豊臣秀頼 とよとみひでより( A.D.1593〜A.D.1615)
豊臣秀吉と側室淀君の次男として生まれ、豊臣政権の後継者として養育されたが、側近の石田三成を嫌う諸大名の求心力がなかった。しかし、秀吉の遺領大坂をよく治め、民衆から慕われていた。正室は母淀君の実妹崇源院の子・千姫。大坂の陣で家康に敗れ、淀君とともに自害。
豊臣秀頼
豊臣秀吉の次男として生まれ、豊臣政権の後継者として養育されたが、側近の石田三成を嫌う諸大名の求心力がなかった。しかし、秀吉の遺領大坂をよく治め、民衆から慕われていた。
秀吉の忘れ形見、大坂に散った悲劇の大名
家康を警戒させた貴人の風格
豊臣秀頼は徳川家康に対面するため京二条城に向かっていた。関ヶ原の戦いの敗戦からすでに11年、世は徳川の時代となっていた。その間秀頼も権大納言、内大臣、右大臣と叙されており、貴人の風格を備えていたようだ。19歳の凛々しいこの公達大名の姿に、沿道の人々は涙したともいう。会見に臨んだ家康は、その見事な成長ぶりに目を見張り、これから徳川の世を磐石にせしめるにあたって大きな障害になる
と危惧した。
家康との会見で凡庸ならざる風格を印象づけた秀頼。しかし、最大の正念場だった大坂の陣では、総大将でありながら、身の危険を案じた母淀殿の言葉に従い、城を守る将兵の前にも姿を現さなかつたという。最期は大坂城を徳川軍に囲まれ、家康の孫娘で正室の千姫を介して助命を願ったが叶わず、母とともに自害した。側室との間に一男一女があり、千姫とも仲睦まじかったといわれ、母にも逆らわず、そうした一面は民衆から愛され、九州ヘ落ち延びたという伝承を残している。

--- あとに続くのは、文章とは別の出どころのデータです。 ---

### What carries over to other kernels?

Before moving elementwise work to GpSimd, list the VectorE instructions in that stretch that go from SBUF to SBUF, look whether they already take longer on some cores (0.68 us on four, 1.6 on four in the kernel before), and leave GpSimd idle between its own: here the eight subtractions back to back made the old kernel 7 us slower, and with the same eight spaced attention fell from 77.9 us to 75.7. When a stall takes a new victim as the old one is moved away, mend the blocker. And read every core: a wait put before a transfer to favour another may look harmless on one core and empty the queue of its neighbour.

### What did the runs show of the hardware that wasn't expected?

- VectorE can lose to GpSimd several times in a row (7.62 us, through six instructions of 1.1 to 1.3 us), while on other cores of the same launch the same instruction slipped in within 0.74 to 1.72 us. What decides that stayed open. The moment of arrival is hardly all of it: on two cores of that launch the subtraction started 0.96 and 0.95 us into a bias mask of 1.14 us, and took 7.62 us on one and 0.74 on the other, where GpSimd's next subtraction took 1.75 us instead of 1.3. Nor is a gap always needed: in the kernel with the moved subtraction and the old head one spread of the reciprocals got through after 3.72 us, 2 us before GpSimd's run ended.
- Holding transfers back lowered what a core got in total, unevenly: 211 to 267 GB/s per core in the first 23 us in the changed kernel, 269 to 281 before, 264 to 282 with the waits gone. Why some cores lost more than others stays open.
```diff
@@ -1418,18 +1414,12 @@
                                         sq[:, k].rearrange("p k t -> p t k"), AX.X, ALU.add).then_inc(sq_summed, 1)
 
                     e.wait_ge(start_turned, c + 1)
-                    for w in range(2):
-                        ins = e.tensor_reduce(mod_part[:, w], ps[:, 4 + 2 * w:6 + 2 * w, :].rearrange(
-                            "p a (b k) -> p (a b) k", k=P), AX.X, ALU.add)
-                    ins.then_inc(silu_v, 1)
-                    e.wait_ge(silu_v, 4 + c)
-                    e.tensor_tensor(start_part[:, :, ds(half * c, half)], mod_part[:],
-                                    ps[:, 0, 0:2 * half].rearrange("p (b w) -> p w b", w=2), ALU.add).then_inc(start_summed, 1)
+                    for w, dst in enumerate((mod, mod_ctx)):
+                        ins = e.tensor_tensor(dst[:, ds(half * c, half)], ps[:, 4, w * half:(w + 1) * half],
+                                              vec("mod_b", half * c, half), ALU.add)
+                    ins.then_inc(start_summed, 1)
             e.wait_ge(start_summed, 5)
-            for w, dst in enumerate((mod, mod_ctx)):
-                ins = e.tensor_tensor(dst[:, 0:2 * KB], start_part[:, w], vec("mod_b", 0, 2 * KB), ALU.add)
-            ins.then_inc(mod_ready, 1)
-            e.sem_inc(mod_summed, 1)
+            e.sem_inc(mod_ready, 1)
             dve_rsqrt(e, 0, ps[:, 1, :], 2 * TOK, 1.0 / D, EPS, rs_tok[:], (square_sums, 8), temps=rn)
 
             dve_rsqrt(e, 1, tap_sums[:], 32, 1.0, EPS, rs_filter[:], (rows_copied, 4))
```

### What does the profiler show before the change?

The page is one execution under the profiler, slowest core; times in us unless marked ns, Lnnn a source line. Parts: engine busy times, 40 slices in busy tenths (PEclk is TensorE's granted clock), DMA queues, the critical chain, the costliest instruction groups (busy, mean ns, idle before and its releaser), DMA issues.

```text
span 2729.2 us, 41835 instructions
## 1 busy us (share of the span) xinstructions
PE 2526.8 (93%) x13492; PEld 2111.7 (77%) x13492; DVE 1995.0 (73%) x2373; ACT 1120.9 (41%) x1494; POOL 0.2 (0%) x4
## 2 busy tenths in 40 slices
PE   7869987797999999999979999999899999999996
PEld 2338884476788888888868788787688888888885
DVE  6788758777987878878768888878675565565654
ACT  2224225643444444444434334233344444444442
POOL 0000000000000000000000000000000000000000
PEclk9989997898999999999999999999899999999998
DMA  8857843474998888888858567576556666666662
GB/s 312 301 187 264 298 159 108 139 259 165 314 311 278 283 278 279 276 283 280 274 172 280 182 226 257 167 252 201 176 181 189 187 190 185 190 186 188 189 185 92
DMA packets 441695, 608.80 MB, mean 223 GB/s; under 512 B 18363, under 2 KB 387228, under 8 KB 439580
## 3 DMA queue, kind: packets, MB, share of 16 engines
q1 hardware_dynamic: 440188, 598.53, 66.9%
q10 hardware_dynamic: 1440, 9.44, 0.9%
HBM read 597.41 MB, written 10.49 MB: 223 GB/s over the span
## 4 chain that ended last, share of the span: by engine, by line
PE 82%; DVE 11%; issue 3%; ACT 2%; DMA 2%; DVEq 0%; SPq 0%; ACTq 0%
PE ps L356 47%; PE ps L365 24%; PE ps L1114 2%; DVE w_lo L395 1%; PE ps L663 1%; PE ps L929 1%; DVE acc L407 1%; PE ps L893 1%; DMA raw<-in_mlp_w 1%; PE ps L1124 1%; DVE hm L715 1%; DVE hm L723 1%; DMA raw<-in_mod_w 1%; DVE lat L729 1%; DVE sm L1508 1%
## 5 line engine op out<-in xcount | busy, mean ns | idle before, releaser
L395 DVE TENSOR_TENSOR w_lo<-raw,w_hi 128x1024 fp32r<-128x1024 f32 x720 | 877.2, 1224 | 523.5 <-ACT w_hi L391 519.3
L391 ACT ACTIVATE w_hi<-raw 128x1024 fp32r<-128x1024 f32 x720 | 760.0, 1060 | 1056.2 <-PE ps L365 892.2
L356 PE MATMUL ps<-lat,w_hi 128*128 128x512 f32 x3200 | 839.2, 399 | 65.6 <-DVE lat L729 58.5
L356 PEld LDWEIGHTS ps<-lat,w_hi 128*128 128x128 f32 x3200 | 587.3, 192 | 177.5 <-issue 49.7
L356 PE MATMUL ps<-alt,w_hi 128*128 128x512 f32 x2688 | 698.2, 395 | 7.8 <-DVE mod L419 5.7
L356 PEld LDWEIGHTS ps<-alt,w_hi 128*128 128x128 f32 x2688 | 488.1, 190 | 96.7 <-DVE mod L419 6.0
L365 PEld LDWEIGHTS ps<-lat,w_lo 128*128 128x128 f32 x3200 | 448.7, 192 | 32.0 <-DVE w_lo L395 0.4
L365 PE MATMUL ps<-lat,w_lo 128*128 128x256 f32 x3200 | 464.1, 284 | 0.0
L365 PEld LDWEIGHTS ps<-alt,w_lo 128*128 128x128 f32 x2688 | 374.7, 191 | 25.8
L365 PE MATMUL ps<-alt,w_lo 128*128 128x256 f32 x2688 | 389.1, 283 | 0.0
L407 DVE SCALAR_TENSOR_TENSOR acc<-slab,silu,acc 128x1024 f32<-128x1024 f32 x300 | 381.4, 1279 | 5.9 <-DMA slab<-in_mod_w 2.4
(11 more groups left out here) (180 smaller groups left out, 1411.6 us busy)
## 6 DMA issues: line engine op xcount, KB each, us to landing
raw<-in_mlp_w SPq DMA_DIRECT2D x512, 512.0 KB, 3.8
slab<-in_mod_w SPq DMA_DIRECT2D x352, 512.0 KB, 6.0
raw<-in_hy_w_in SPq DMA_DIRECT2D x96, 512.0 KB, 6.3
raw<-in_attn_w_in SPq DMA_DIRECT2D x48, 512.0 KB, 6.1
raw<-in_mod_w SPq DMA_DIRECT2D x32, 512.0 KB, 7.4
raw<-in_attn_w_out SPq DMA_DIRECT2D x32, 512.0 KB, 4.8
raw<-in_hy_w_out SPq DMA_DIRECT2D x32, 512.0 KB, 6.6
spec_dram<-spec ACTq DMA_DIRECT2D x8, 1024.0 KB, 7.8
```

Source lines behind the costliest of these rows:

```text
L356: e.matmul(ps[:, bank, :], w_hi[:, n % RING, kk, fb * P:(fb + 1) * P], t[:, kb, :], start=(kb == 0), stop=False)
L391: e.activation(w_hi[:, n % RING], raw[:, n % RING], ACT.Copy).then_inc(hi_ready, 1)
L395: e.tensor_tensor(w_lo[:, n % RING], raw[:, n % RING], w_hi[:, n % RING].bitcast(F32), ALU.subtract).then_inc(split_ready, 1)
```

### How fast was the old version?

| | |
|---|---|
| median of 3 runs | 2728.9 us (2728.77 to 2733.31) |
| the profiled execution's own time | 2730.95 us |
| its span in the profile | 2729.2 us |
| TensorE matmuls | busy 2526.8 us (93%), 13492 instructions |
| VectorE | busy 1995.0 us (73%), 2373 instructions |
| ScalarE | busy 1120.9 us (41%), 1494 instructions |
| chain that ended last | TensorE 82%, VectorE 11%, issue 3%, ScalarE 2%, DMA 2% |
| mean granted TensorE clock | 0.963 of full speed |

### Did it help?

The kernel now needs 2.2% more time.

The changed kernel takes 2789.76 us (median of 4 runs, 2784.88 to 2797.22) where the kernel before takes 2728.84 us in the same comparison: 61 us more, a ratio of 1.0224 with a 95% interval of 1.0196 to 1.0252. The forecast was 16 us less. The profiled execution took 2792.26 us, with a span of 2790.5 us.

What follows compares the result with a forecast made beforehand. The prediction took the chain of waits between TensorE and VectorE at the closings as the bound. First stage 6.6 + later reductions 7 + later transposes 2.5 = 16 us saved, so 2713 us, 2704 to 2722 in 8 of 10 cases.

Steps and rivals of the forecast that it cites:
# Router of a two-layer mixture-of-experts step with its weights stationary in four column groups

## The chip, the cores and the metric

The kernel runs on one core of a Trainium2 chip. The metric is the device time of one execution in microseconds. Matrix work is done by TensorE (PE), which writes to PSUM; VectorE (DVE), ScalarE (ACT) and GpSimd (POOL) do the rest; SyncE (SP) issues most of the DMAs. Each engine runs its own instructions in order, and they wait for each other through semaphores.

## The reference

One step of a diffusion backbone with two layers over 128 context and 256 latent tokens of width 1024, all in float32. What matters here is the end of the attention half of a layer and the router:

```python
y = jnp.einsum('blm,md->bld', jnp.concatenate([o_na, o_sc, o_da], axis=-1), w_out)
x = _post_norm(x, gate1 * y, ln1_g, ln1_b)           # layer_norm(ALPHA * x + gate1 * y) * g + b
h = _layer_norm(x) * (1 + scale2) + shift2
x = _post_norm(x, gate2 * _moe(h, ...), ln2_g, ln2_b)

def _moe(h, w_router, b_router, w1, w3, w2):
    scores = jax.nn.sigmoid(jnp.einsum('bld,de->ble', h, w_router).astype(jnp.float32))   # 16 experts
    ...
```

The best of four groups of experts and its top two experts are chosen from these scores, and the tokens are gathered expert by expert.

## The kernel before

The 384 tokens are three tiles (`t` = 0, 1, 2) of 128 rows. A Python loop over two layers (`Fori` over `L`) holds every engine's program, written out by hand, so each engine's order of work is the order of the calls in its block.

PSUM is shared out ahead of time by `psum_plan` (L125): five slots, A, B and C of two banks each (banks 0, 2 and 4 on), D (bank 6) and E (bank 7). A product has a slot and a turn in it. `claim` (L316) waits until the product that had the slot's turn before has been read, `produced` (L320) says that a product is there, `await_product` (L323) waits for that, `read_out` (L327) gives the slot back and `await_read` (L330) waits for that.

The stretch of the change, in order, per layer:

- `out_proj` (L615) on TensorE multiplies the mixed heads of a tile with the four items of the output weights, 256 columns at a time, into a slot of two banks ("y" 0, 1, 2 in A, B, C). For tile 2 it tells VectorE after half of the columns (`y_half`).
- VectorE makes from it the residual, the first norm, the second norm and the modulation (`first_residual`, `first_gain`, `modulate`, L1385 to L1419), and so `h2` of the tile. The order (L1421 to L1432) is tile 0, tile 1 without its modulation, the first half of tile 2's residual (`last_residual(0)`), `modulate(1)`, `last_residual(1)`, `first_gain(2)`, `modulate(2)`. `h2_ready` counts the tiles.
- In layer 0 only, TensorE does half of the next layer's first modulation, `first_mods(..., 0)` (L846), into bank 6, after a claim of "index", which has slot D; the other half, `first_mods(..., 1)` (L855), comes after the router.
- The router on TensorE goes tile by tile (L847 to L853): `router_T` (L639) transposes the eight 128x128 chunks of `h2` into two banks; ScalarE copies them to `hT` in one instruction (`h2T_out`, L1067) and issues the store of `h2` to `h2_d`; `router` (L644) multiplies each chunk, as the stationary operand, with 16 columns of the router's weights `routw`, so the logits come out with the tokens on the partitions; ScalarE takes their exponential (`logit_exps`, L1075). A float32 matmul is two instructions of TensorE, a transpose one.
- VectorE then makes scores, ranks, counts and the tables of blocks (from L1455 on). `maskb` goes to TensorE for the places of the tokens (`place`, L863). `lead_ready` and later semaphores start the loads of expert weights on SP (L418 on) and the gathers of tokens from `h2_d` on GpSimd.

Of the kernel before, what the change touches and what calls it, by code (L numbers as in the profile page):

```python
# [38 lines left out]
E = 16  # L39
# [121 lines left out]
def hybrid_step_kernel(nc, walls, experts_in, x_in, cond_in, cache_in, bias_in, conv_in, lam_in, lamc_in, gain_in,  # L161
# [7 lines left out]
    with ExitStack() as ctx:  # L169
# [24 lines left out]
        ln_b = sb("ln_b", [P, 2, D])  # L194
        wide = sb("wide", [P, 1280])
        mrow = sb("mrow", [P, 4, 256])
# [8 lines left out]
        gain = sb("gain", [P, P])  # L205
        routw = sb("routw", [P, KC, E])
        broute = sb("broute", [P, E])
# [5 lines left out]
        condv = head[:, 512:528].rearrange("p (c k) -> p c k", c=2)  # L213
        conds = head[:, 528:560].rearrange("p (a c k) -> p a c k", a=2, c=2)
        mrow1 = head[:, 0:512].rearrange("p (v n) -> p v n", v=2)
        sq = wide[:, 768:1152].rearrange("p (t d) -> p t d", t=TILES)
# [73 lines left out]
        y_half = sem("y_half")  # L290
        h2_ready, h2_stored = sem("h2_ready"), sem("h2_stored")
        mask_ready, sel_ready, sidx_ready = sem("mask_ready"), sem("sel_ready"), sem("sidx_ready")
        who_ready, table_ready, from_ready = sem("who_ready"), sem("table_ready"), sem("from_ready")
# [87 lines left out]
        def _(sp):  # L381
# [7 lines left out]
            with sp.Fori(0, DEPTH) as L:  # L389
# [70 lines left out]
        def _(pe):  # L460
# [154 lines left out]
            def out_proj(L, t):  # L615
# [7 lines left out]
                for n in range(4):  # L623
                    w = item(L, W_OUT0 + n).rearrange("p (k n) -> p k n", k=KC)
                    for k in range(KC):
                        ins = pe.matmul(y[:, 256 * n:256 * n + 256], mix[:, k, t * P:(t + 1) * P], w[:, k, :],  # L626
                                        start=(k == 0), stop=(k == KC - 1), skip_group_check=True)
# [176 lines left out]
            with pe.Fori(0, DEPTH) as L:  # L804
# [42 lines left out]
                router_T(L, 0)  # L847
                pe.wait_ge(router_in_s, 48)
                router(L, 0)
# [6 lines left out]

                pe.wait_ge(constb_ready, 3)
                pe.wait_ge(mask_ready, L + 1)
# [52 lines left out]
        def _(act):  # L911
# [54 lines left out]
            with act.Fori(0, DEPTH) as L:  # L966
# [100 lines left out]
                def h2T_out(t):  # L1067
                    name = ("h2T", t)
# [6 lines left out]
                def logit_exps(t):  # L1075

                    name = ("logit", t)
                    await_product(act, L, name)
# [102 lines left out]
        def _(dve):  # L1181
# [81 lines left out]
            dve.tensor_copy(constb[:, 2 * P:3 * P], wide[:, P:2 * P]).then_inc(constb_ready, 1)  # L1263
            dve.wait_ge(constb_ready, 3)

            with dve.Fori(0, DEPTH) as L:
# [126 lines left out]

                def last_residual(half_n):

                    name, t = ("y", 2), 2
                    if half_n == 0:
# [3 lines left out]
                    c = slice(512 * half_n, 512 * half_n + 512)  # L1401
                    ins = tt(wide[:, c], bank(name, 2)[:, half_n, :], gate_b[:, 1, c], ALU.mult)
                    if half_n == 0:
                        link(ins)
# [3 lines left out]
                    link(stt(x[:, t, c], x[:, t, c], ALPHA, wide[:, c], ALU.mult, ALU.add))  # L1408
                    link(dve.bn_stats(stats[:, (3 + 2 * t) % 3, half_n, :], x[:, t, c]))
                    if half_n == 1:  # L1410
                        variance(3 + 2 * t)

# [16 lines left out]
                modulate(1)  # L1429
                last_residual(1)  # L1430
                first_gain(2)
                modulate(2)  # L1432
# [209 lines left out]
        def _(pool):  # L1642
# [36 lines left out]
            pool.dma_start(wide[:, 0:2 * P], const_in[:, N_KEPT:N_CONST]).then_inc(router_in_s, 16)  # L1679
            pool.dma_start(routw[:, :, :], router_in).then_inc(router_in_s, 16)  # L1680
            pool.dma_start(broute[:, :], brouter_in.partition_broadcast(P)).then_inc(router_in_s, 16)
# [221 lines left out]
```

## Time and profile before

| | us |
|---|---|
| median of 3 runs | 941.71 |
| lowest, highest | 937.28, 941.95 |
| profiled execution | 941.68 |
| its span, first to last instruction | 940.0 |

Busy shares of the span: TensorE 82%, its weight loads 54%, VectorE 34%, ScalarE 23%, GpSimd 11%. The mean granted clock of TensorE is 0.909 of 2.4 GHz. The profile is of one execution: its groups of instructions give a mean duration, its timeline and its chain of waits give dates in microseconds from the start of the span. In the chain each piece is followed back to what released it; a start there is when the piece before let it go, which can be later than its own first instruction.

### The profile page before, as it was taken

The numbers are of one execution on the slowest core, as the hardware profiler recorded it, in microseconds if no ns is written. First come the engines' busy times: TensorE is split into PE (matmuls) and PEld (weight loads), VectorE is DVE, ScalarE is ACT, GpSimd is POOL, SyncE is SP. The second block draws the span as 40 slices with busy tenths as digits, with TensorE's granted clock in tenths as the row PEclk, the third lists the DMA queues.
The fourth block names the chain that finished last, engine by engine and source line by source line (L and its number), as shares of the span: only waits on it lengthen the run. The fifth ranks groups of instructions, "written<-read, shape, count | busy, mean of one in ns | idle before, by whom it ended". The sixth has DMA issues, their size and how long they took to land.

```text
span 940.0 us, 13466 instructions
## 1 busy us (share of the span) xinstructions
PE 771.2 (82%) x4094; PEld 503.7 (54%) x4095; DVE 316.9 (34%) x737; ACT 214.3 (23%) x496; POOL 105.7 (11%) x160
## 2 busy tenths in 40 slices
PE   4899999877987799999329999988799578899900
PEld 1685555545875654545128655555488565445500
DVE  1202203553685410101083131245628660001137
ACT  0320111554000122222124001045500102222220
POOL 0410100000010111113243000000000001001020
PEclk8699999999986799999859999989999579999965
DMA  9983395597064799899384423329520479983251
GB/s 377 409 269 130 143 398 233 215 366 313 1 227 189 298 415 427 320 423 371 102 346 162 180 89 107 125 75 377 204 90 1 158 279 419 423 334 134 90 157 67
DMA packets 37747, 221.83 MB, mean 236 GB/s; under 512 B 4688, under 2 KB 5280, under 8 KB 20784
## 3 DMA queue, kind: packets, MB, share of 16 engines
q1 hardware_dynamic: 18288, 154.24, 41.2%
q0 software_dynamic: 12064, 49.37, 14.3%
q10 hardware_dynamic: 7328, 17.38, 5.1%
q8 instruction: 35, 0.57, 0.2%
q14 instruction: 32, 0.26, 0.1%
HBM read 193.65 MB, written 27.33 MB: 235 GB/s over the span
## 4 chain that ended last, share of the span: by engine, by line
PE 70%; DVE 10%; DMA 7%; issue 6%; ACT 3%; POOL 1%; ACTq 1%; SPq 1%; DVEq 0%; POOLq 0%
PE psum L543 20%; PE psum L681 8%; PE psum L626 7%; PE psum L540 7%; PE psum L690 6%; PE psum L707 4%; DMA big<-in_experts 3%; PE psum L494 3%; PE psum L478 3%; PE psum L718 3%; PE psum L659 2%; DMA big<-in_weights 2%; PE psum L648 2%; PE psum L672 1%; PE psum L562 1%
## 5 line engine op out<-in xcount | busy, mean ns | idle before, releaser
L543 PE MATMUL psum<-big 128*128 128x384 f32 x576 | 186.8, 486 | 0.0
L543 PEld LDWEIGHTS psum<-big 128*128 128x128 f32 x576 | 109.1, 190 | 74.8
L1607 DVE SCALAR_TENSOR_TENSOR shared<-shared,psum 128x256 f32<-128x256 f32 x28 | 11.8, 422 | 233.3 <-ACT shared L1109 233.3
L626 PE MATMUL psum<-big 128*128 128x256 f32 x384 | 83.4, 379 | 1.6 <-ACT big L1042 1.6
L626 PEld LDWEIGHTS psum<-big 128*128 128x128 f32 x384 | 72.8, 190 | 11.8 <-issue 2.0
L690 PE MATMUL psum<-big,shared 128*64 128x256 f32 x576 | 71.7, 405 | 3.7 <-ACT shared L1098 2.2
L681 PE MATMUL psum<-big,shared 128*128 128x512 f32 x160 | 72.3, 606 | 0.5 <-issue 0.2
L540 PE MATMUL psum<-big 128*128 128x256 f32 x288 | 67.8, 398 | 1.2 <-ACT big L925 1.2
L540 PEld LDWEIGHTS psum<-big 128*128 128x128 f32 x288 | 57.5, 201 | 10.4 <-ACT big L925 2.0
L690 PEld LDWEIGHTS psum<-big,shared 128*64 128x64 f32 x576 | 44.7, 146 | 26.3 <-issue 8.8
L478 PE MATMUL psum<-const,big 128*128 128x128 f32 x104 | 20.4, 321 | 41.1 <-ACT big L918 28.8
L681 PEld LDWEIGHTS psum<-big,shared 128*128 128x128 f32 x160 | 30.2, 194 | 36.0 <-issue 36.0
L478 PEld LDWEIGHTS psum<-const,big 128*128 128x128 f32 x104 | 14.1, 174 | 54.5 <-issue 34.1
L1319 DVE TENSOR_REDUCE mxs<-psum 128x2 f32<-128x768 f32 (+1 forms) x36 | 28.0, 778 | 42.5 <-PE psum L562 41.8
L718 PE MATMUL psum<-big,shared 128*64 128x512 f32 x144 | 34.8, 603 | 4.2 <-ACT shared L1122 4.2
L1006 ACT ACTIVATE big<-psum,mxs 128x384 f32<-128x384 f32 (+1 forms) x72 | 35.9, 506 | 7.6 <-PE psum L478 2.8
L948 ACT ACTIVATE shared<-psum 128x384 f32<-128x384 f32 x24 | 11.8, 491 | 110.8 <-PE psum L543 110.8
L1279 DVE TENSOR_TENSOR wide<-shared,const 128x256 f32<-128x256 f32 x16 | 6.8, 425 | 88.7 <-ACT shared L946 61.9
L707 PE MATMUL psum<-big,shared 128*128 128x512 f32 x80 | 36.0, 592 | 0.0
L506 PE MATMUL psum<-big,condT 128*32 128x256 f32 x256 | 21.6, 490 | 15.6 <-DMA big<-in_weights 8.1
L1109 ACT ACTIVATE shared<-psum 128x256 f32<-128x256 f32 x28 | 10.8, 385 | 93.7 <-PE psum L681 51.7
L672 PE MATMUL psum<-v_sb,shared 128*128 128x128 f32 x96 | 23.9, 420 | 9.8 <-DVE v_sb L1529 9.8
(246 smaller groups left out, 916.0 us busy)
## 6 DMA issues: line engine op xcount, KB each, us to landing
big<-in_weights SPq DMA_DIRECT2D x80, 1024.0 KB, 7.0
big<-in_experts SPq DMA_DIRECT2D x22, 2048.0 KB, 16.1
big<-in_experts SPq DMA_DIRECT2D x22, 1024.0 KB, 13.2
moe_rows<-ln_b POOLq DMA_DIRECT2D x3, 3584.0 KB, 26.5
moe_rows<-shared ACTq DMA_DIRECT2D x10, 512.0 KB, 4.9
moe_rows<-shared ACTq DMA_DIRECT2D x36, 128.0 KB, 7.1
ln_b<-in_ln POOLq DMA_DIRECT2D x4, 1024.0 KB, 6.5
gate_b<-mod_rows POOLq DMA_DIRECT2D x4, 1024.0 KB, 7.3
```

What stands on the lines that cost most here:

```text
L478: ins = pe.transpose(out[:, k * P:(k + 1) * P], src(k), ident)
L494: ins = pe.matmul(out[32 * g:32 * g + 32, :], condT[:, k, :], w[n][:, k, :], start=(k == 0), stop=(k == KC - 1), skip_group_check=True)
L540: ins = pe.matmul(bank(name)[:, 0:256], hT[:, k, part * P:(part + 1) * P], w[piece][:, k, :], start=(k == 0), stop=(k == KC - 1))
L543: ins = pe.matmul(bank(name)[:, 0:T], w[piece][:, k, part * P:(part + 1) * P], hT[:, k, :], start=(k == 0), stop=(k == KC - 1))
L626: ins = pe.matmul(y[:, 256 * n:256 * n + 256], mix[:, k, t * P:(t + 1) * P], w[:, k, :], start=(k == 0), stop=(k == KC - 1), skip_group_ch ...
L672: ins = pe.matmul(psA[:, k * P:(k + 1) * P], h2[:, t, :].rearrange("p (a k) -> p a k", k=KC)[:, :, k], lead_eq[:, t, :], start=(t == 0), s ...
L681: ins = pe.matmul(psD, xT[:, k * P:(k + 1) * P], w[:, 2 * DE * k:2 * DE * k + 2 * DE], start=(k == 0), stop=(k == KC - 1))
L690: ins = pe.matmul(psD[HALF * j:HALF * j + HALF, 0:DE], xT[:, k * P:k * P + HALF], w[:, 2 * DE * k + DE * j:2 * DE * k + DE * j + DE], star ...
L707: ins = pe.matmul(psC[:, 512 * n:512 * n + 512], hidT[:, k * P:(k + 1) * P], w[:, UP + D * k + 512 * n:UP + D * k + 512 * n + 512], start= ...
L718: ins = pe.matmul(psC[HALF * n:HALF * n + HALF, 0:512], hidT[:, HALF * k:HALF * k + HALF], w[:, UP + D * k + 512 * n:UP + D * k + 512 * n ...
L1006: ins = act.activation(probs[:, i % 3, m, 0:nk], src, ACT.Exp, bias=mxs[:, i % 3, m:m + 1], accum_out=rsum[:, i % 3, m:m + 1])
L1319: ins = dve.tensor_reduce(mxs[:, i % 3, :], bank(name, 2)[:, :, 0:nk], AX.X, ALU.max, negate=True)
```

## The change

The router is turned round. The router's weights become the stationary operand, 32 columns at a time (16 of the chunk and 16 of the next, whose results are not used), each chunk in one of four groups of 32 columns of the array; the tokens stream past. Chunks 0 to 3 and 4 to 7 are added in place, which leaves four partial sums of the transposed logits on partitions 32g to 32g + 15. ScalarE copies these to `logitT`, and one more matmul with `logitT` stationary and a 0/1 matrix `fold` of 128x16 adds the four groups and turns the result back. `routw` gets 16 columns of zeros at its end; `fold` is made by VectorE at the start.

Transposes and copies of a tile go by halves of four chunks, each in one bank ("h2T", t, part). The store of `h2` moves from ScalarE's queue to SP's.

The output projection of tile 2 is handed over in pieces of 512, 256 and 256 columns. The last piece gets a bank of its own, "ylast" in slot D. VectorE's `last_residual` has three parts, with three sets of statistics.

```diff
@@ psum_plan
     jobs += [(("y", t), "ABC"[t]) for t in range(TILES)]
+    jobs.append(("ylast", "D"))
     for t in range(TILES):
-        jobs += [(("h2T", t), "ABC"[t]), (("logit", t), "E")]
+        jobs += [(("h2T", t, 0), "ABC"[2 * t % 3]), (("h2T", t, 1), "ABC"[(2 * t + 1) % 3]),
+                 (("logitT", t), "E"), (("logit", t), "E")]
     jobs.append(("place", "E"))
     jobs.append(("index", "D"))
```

秀頼は、その存在自体が悲劇の種であった。豊臣秀吉が、関白職を譲り後継者と指名した甥の豊臣秀次を一門ごと葬った事件も、将来の豊臣家相続を懸念しての秀頼への溺愛からだという。また関ヶ原の戦いで家康、石田三成両者から互いの挙兵の大義に利用されたのも、当時秀頼は8歳で自分の意思を表することができなかったためであろう。秀頼は大閤秀吉の後継者という宿命に克つことができなった。
幕藩体制の確立
織豊政権
豊臣秀吉の全国統一
全国統一を終えた1591(天正19)年、秀吉は関白の地位を甥の豊臣秀次(1568~95)にゆずるとともに緊楽第を与えたが、その後秀吉に実子豊臣秀頼(1593〜1615)が誕生したことから秀次との関係が悪化し、1595(文禄4)年、謀反を企てたという理由で秀次を処刑した。聚楽第もこのときに破却され、以後、豊臣政権の政庁は秀吉が隠居城として新築した伏見城に移った。
幕藩体制の成立
江戸幕府の成立
家康は1603(慶長8)年、全大名に対する指揮権の正統性を得るため征夷大将軍の宣下を受け、江戸に幕府を開いた。関白ではなく征夷大将軍を選んだのは、同じ官職制度のなかで豊臣秀頼と競うのを避け、いち早く豊臣政権から独立し、諸大名を戦争に動員し、指揮する武家の棟梁としての正当性を得るためであった。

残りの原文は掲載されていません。